_Description of the task_
Wherever "between" shows up in the records below, copy the whole line.

_Supplied records_
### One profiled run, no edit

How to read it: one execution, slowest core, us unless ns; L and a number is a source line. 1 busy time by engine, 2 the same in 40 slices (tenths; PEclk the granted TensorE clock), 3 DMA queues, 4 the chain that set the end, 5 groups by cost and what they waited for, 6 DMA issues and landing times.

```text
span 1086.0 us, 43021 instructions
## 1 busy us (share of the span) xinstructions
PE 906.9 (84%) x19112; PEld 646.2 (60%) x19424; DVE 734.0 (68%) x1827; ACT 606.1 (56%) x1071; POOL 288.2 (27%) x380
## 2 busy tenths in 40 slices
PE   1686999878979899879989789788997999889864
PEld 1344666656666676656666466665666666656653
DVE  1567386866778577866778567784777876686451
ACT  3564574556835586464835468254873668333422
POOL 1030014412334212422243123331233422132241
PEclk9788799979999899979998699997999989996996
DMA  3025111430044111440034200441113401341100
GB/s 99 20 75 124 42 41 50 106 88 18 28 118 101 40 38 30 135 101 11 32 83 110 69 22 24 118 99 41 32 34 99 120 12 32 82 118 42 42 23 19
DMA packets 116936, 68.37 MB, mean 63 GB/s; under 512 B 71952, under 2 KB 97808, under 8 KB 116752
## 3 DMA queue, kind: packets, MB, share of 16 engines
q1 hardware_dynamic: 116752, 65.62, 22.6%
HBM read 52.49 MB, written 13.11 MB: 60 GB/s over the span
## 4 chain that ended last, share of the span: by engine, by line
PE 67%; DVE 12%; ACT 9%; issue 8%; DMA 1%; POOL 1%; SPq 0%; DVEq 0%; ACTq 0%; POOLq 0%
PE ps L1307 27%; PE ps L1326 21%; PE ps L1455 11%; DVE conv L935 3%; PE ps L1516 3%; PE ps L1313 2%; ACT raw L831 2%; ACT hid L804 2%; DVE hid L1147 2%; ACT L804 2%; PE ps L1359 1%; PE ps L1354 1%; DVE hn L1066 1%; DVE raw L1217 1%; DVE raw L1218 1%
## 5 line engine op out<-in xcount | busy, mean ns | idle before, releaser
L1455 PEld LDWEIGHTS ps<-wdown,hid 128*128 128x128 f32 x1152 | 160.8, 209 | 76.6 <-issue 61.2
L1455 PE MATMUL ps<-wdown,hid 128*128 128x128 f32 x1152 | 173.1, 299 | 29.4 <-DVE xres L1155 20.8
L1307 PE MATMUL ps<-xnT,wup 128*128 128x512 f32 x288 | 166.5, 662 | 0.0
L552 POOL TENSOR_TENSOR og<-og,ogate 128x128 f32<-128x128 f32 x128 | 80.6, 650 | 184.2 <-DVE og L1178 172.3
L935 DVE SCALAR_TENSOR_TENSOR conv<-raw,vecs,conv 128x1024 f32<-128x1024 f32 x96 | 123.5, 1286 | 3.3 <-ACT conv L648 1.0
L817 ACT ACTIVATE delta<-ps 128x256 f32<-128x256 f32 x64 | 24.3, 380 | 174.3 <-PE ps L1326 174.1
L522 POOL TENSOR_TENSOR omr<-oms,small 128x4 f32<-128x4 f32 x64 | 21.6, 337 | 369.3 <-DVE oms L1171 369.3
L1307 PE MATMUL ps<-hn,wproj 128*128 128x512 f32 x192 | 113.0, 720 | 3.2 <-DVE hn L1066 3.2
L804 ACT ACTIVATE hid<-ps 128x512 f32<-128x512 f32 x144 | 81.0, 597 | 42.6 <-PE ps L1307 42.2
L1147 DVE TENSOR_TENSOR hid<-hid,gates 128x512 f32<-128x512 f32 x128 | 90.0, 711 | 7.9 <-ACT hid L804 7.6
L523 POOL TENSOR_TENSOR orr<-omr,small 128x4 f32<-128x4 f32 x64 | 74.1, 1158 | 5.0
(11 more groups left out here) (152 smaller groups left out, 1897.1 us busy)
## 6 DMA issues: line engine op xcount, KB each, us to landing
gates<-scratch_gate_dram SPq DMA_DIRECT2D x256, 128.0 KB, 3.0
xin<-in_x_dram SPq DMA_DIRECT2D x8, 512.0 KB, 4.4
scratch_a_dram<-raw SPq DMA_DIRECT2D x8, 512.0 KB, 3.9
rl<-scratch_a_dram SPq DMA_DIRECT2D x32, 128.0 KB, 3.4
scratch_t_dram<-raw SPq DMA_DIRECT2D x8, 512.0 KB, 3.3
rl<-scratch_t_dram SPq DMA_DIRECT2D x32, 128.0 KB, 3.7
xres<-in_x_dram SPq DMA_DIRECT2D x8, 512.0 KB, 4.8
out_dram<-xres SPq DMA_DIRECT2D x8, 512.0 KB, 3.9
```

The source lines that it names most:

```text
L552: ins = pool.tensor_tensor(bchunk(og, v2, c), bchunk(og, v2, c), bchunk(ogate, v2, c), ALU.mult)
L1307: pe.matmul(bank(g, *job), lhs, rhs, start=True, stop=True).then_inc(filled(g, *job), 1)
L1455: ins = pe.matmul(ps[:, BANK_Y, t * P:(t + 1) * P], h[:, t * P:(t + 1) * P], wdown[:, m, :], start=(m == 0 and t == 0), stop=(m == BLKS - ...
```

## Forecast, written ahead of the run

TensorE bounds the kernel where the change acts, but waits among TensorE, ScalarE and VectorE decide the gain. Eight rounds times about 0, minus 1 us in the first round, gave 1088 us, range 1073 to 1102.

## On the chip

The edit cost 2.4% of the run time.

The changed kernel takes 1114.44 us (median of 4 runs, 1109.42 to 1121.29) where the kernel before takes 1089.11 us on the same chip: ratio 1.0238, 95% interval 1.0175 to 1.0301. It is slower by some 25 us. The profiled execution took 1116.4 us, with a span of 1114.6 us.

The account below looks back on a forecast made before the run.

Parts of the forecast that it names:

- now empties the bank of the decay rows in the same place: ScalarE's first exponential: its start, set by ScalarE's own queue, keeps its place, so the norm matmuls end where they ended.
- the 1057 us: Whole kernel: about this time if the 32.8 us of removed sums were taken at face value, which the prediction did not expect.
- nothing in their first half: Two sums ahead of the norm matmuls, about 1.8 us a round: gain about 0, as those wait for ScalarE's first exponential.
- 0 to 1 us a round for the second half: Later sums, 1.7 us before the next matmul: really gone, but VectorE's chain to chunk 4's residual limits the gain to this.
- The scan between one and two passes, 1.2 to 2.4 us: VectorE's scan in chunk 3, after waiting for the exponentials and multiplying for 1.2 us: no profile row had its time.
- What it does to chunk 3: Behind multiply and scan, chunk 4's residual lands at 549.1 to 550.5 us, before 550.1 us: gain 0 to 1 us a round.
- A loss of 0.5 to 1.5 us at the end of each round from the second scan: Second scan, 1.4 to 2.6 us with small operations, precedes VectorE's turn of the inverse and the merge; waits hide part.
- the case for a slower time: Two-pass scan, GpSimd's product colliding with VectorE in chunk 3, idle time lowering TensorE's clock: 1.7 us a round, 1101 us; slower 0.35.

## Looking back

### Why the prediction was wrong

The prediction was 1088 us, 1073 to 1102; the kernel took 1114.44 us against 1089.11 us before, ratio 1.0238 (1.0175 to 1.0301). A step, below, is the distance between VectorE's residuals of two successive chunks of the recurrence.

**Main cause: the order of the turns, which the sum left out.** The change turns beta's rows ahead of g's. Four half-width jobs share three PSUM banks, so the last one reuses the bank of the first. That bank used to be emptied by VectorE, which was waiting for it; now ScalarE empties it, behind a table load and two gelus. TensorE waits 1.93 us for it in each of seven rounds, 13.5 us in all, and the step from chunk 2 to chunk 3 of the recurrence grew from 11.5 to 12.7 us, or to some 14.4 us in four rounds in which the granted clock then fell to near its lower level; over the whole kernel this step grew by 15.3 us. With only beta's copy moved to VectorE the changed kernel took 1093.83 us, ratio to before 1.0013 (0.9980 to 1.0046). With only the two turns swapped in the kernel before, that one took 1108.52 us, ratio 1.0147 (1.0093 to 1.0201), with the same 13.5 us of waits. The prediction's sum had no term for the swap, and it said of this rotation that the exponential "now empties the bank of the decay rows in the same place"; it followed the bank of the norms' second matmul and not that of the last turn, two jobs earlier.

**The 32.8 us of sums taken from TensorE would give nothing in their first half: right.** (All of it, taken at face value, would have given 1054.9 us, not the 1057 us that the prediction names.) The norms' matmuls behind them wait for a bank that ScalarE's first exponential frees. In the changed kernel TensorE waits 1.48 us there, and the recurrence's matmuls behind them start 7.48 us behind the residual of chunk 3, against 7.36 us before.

_Solved problem_
- The scan between one and two passes, 1.2 to 2.4 us: VectorE's scan in chunk 3, after waiting for the exponentials and multiplying for 1.2 us: no profile row had its time.
The prediction was 1088 us, 1073 to 1102; the kernel took 1114.44 us against 1089.11 us before, ratio 1.0238 (1.0175 to 1.0301). A step, below, is the distance between VectorE's residuals of two successive chunks of the recurrence.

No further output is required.